EXERCISE INPUTS
****************

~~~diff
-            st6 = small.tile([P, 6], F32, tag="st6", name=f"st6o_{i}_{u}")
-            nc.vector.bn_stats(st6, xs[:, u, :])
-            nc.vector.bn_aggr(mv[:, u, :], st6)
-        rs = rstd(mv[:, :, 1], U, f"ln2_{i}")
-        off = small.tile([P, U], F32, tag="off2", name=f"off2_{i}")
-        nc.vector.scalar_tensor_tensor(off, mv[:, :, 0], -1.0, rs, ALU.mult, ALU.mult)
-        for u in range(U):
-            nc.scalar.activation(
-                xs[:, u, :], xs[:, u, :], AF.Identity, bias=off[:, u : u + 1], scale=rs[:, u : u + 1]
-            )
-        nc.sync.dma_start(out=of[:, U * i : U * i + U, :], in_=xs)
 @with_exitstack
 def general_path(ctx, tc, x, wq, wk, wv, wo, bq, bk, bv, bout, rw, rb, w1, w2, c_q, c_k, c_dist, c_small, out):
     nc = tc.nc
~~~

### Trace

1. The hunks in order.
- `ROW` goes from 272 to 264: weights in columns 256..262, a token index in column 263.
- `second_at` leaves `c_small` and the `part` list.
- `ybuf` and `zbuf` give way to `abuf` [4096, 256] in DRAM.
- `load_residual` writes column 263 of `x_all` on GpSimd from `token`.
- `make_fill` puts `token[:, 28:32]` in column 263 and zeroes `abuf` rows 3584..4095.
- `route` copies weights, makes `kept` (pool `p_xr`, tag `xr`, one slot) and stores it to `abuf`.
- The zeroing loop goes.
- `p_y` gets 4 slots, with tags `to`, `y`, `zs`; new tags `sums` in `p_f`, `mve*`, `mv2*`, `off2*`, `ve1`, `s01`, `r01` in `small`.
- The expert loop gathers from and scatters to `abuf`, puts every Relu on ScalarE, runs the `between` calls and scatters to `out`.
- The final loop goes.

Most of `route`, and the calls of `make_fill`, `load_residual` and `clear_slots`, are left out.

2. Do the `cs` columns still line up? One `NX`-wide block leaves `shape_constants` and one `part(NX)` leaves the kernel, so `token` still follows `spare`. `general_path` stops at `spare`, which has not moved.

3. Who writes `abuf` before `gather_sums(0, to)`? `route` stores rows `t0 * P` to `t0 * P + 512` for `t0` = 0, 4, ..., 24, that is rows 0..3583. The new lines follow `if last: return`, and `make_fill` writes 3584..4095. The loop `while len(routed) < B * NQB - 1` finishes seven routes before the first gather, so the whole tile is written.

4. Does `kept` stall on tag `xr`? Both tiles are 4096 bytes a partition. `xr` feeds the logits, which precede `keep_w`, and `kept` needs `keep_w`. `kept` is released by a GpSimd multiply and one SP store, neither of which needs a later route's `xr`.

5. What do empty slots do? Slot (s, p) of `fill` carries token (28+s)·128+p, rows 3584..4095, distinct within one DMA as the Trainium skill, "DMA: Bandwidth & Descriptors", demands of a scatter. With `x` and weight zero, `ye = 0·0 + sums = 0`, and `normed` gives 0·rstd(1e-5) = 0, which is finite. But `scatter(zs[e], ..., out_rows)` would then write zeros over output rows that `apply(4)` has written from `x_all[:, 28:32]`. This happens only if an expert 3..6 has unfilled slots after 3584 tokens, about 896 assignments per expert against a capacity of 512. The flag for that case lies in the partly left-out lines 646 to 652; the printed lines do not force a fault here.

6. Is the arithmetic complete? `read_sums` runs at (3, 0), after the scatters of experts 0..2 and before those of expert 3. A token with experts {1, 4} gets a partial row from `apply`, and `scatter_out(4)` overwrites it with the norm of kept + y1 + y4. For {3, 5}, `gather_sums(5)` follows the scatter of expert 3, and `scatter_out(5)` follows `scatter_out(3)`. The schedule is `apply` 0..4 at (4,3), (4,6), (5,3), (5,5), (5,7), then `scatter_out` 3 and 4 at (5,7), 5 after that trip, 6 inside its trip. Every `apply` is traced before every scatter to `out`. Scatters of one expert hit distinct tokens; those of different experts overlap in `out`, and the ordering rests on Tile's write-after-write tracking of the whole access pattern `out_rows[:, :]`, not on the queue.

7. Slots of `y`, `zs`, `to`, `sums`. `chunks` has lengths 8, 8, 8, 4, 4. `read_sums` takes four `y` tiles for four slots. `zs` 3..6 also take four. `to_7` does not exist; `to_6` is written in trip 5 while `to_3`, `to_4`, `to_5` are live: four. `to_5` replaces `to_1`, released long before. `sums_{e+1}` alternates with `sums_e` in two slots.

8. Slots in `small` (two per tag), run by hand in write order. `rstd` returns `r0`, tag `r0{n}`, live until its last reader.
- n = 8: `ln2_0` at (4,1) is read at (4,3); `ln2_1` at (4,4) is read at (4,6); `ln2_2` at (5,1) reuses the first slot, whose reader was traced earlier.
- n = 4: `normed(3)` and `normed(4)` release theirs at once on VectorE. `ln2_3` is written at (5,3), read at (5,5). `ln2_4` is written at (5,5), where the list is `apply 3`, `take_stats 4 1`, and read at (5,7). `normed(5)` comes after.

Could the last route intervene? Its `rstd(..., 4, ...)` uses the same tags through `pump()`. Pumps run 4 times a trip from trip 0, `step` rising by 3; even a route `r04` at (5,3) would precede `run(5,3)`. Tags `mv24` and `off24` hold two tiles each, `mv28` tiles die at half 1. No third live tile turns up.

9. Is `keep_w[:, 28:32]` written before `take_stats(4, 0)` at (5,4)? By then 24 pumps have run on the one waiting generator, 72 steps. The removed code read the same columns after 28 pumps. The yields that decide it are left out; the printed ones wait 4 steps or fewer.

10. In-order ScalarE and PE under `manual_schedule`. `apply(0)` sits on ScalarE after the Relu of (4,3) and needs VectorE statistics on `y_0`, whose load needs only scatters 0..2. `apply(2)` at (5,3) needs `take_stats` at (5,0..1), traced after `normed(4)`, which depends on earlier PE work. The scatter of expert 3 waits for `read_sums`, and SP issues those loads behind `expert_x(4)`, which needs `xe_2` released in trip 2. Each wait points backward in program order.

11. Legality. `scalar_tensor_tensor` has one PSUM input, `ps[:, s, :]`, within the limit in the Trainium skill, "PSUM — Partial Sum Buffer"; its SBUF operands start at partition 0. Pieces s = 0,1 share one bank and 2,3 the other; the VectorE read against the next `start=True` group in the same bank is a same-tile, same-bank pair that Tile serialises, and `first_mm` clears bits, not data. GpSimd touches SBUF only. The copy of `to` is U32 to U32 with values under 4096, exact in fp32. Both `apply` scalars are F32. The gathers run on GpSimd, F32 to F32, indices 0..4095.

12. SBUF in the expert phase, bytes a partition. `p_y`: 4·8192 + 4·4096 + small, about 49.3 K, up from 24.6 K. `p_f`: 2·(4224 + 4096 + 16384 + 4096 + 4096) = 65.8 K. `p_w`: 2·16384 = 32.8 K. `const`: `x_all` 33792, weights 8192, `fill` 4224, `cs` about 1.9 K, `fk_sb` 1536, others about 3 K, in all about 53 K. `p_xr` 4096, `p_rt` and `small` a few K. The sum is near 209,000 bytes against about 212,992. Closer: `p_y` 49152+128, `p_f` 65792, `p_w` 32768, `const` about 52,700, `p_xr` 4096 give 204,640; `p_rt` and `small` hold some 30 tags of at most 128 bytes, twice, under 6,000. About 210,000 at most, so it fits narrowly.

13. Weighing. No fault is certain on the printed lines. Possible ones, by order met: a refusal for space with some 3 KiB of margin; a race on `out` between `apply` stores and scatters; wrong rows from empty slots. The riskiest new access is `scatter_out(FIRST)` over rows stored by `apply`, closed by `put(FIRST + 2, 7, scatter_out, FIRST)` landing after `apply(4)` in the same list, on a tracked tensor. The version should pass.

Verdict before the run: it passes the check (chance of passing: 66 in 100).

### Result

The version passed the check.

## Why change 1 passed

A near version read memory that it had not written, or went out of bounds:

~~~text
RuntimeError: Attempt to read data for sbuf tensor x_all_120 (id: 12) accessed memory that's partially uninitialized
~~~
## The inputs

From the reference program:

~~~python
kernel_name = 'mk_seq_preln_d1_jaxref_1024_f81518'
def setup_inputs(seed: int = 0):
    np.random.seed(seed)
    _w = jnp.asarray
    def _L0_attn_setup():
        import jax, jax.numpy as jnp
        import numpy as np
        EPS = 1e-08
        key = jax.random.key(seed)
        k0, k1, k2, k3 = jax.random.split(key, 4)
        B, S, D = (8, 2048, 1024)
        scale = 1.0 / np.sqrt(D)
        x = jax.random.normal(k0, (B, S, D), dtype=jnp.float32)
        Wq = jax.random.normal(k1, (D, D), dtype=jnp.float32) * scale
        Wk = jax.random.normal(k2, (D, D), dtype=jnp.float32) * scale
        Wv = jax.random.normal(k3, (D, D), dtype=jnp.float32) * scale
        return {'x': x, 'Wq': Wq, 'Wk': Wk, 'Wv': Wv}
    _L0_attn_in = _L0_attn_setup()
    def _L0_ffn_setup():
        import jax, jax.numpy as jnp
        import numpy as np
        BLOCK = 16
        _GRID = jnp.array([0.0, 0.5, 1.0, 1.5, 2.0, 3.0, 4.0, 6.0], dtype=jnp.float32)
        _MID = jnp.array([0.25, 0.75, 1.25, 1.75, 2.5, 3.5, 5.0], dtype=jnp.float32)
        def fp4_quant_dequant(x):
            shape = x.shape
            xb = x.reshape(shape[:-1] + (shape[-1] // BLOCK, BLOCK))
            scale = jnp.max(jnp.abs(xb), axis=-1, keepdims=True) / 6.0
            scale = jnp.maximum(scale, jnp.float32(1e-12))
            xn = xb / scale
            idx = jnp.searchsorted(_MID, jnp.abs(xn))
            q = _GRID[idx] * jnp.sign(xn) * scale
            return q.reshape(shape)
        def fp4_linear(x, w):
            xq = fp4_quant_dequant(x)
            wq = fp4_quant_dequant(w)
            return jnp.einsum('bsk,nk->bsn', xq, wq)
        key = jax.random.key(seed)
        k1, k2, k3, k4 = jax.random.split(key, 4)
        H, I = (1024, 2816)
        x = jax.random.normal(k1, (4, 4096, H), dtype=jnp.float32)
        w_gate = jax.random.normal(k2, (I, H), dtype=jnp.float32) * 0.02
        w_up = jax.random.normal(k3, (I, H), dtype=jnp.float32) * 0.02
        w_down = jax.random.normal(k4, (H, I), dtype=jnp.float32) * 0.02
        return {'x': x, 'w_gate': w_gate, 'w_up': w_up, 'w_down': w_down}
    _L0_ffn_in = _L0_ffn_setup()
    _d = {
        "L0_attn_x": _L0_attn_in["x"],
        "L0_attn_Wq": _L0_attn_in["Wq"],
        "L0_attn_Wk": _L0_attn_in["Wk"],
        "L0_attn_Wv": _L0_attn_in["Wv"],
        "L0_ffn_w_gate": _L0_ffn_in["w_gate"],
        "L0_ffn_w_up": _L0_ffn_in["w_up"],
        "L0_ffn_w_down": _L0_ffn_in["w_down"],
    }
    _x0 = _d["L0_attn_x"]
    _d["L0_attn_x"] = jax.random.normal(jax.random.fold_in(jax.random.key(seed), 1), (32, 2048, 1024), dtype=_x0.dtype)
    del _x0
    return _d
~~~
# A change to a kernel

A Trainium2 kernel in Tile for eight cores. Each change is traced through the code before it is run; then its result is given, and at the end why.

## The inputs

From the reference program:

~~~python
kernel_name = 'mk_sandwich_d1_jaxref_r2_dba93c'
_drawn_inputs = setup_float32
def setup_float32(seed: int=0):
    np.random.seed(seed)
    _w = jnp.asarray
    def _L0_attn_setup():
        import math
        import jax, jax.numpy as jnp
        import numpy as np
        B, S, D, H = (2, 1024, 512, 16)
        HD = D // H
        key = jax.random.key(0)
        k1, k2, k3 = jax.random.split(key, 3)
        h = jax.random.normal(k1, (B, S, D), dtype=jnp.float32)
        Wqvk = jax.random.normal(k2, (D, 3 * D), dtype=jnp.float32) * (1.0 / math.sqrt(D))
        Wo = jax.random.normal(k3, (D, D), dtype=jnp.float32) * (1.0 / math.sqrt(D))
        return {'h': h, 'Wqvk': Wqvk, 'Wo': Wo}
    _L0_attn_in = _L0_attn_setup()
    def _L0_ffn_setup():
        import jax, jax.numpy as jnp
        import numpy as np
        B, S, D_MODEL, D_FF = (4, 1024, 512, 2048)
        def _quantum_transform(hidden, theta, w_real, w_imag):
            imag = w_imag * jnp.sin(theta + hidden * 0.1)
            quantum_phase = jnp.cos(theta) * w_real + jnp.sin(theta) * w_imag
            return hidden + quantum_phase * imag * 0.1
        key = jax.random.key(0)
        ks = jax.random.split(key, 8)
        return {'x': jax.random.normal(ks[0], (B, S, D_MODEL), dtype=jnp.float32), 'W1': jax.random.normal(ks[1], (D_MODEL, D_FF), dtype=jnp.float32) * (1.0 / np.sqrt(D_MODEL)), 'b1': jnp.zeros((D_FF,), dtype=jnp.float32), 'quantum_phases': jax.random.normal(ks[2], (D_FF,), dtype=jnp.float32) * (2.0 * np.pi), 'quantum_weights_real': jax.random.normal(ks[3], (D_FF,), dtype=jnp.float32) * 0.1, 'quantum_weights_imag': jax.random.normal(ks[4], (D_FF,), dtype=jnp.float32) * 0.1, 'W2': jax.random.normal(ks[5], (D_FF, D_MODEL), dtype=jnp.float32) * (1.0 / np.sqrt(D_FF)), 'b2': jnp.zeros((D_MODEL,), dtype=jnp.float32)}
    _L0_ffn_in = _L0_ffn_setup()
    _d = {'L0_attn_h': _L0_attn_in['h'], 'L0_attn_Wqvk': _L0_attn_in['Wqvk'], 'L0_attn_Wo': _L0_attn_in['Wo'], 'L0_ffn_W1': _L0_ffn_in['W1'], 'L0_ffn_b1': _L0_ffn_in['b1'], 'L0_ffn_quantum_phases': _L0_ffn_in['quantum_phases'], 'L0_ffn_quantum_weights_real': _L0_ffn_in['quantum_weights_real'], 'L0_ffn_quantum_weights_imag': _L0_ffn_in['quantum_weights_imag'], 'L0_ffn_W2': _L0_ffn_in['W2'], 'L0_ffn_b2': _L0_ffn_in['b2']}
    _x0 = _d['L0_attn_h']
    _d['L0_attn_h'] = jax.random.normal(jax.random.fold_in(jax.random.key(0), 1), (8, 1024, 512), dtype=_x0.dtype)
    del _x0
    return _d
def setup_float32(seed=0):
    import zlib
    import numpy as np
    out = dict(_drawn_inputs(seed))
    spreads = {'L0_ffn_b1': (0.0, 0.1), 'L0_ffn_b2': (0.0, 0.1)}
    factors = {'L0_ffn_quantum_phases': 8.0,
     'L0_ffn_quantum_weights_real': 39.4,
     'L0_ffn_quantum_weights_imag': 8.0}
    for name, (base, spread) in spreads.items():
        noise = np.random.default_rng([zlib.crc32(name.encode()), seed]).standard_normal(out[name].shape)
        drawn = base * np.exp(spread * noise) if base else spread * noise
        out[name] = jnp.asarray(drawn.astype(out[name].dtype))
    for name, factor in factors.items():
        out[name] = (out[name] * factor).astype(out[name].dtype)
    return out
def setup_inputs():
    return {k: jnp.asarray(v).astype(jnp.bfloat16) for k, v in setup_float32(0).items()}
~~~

****************

YOUR GOAL
Using the listing above, copy exactly the line that contains "are left out.", the line that contains "has not moved.", and each line that falls between them.

RESPONSE TO THIS TASK
Most of `route`, and the calls of `make_fill`, `load_residual` and `clear_slots`, are left out.

2. Do the `cs` columns still line up? One `NX`-wide block leaves `shape_constants` and one `part(NX)` leaves the kernel, so `token` still follows `spare`. `general_path` stops at `spare`, which has not moved.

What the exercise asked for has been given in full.